Two critically important and linked challenges face the global community in the 21st century: the persistence of widespread energy poverty and the resulting loss of economic opportunity; and intensifying human-driven climate disruption. These crises are inexorably linked through the energy technology systems that have so far provided the vast majority of our energy: fossil fuels. Both the equity and energy service crisis and the climate crisis have become increasingly serious over past decades, even though we have seen with greater clarity the individual and social benefits that energy technology systems have brought to humanity.

The correlation between access to electricity and a wide range of social goods is overwhelming. Access to improved energy services alone does not, however, provide a surefire pathway to economic opportunity and an improved quality of life. In Figure 1 we show the correlation between electricity access across nations and a variety of quality-of-life indicators such as the Human Development Index, a measure of well-being based in equal thirds on gross national income, life expectancy and educational attainment. Other indicators studied include gender equality in educational opportunity and the percentage of students who reach educational milestones. All of these indices improve significantly and roughly linearly with access to electricity. As just one example, both the percentage of people below the poverty line and childhood mortality decline with increasing access to energy1.

Today, some 1.3 billion people – approximately 17 per cent of the global population – are without access to electricity, relying instead on kerosene and traditional biomass including dung and agricultural residues. This access gap has persisted as grid expansion programmes and population have grown.

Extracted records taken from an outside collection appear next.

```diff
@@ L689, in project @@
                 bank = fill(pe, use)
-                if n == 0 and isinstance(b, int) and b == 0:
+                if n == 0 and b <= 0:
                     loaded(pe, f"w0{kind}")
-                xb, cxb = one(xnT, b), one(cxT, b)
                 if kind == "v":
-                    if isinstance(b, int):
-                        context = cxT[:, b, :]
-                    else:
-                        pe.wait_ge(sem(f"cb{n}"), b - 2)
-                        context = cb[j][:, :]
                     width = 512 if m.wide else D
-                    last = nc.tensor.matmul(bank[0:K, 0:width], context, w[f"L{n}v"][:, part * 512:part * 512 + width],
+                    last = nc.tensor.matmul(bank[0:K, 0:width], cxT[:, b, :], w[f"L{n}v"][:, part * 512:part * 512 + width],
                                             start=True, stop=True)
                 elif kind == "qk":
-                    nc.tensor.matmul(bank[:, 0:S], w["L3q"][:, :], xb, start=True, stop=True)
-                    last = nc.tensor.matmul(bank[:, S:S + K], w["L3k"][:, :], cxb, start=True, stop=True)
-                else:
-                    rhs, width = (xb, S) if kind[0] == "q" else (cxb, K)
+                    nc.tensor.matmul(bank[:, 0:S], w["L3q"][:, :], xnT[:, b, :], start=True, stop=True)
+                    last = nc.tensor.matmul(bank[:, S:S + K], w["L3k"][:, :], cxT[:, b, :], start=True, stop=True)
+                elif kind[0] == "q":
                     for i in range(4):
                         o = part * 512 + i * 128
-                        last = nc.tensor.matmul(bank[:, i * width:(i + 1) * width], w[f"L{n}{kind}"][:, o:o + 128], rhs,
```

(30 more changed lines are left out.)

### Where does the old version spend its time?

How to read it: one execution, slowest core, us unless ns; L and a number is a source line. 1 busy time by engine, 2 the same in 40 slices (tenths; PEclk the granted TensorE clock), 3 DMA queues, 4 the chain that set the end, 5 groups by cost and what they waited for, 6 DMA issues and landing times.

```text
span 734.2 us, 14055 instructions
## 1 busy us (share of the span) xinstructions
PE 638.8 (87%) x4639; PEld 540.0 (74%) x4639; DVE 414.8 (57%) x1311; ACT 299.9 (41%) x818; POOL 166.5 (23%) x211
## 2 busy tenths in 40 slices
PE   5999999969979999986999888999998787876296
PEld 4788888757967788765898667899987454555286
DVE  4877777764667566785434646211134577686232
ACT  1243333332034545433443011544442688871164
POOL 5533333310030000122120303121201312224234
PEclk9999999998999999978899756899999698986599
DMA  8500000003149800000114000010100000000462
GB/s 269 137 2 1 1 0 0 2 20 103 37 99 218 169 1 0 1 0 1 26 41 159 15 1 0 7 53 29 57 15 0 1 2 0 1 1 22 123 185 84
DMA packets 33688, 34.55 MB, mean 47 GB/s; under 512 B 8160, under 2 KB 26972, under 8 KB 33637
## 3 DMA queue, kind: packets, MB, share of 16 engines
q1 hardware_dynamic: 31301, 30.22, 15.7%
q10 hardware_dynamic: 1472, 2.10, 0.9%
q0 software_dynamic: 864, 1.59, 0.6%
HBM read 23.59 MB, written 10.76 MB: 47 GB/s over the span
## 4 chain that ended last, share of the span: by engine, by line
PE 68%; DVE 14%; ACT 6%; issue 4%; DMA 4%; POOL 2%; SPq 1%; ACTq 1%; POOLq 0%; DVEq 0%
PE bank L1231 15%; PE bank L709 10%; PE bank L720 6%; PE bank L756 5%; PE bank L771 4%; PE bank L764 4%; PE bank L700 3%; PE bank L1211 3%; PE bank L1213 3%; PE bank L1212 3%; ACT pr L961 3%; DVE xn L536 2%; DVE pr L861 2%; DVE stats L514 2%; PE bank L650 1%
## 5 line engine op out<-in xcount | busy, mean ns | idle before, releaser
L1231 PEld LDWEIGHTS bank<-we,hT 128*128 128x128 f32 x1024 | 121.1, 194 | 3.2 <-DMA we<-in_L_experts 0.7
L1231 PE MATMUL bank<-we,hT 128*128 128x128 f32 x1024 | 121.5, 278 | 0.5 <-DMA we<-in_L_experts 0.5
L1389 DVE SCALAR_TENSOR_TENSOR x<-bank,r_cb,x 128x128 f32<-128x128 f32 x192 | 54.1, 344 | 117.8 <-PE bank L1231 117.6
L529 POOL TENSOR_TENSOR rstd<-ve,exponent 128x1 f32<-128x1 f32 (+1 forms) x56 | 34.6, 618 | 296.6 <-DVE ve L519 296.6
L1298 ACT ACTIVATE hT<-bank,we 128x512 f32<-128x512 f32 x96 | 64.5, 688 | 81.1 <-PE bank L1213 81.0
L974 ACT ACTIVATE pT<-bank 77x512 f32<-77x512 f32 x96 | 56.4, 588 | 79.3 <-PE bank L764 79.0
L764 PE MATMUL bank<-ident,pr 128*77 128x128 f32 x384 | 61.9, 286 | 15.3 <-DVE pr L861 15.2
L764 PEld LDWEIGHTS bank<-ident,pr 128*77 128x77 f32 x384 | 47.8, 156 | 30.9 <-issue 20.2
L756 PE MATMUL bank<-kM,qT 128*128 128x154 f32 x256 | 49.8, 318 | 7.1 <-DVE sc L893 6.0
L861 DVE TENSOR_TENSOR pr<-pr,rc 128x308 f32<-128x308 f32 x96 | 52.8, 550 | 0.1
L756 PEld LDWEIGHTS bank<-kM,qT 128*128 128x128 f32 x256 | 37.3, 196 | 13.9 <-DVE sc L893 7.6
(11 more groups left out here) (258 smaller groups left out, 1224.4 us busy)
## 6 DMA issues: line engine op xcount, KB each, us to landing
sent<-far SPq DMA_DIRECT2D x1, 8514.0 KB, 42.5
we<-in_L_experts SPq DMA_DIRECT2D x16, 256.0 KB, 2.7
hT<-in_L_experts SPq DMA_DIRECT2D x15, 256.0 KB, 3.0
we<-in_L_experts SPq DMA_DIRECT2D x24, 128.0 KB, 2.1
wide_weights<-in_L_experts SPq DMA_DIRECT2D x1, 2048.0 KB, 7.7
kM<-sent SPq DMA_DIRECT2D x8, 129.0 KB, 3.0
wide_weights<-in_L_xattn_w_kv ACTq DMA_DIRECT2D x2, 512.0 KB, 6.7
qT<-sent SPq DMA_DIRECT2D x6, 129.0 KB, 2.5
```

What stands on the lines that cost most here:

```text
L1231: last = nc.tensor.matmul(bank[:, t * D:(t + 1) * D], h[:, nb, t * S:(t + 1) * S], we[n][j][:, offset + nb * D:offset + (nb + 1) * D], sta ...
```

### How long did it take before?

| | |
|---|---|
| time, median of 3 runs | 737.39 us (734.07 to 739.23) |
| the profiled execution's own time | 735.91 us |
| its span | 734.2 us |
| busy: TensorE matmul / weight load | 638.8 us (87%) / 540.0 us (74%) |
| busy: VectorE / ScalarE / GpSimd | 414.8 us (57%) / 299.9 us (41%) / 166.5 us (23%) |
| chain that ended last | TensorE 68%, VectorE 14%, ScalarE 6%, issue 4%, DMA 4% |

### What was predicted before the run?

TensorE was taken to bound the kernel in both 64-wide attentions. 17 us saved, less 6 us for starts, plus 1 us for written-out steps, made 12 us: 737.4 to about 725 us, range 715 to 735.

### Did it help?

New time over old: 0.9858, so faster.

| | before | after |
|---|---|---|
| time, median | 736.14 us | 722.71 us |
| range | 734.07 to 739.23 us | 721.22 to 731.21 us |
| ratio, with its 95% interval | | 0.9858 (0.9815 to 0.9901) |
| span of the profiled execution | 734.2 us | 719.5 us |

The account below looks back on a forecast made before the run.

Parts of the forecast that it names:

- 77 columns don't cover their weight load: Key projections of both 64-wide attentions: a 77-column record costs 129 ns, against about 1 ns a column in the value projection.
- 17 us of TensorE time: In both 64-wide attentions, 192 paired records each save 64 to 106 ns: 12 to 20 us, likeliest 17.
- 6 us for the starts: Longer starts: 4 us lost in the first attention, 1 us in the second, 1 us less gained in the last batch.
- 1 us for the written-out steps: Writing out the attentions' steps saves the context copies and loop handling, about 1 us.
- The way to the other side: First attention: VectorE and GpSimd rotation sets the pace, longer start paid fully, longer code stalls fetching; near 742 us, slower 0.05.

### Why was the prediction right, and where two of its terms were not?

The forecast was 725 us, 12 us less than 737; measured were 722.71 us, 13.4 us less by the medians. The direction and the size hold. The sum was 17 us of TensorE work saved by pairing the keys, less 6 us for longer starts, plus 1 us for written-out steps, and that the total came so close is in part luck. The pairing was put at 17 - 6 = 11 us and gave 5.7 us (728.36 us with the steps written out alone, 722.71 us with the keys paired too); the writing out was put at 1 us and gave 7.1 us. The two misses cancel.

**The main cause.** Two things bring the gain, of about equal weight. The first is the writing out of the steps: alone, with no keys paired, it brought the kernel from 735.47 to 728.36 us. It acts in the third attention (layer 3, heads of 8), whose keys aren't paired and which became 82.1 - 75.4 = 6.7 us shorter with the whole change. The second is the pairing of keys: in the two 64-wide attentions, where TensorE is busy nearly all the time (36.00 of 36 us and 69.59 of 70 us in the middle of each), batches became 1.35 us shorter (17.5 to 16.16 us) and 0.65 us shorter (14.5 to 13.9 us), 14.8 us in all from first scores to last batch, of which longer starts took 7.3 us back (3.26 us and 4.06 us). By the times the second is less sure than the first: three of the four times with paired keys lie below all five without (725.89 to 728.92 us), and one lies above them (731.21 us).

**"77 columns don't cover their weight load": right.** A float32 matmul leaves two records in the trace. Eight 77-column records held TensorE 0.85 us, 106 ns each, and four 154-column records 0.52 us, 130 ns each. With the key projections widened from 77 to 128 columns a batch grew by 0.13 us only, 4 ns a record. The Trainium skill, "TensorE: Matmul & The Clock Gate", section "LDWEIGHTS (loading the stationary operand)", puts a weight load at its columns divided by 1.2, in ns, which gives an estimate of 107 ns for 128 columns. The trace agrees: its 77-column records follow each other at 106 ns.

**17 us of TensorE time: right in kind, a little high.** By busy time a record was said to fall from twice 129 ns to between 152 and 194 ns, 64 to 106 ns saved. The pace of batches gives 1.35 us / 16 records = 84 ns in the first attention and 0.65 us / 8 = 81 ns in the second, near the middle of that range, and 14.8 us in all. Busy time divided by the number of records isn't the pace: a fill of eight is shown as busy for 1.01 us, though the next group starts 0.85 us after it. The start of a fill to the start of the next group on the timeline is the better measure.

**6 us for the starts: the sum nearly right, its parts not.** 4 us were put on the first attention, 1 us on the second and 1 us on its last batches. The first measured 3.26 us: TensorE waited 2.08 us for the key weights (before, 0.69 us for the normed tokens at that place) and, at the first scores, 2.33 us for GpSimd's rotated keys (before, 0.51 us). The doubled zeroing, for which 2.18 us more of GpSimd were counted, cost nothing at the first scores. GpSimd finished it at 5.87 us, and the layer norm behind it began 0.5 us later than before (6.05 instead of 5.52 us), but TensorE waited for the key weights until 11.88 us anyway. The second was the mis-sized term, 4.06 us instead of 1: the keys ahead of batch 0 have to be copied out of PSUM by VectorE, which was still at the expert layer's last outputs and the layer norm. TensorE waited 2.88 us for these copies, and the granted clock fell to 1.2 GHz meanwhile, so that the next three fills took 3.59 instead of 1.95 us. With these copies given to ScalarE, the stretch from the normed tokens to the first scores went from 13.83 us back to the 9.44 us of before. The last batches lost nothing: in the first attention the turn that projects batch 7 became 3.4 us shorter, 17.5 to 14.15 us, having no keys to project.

Grid expansion over the last century has roughly kept pace with the increase in the global population. According to 2013 data, about 1.4 billion people are completely off-grid, and many ostensibly connected people in the developing world experience significant outages that range from 20 to 200 or more days a year. The majority of the off-grid population is in rural and underserved peri-urban areas. Current forecasts predict that this number will remain roughly unchanged until 2030, which would relegate a significant portion of the population and the economies of many of the neediest countries and regions on Earth to fragile, underproductive lives with fewer options than they might otherwise have. Traditional grid extension will be slowest to reach these communities. Unless the advances in both the energy and the information systems that have occurred over the past decade are more widely adopted, there will be little if any chance to alter this trend.

02 Graphs
Figure 1 Indicators for quality of life
The Human Development Index (HDI) and various additional metrics of quality of
life are plotted against the percentage of the population with access to electricity. Each data point represents country level data at a specific point in time. For additional data, see Alstone et al.1

Advances in off-grid systems

We have recently seen the emergence of off-grid electricity systems that do not require the same supporting networks as traditional forms of centralised power generation. These technological innovations are as much based on information systems as they are directly about energy technology. While traditional electricity grids can gradually pay off (amortise) the high costs of generation, transmission and distribution equipment across many customers and many decades, a new business model is needed to rapidly bring energy services to the rural and urban poor. Mini-grids and products for individual user end-use, such as solar home systems (pay-as-you-go), have benefited from dramatic price reductions and advances in the performance of solid state electronics, cellular communications technologies and electronic banking, and from the dramatic decrease in solar energy costs. This mix of technological and market innovation has contributed to a vibrant new energy services sector that in many nations has outpaced traditional grid expansion.

Kammen image
A village micro-grid system in Sabah, Malaysian Borneo. The system serves a community of 200 and provides household energy services, telecoms and satellite (dish shown), and water pumping for fishponds (seen at centre) and refrigeration. The supply includes micro-hydro and solar generation – one small panel is shown here and others are distributed on building rooftops.
Credit: Daniel M. Kammen

The comparison between the traditional utility model of central-station energy systems and this new wave of distributed energy providers is instructive. Traditional dynamo generators and arc lighting perform best at large scale, and they became the mainstay of large-scale electric utilities. But the classic utility model of a one-way flow of energy from power plant to consumer is now rapidly changing. The combination of low-cost solar, micro-hydro and other generation technologies coupled with the electronics needed to manage small-scale power and to communicate with control devices and remote billing systems has changed village energy. High-performance, low-cost photovoltaic generation, paired with advanced batteries and controllers, provides scalable systems across much larger power ranges than central generation, from megawatts down to fractions of a watt.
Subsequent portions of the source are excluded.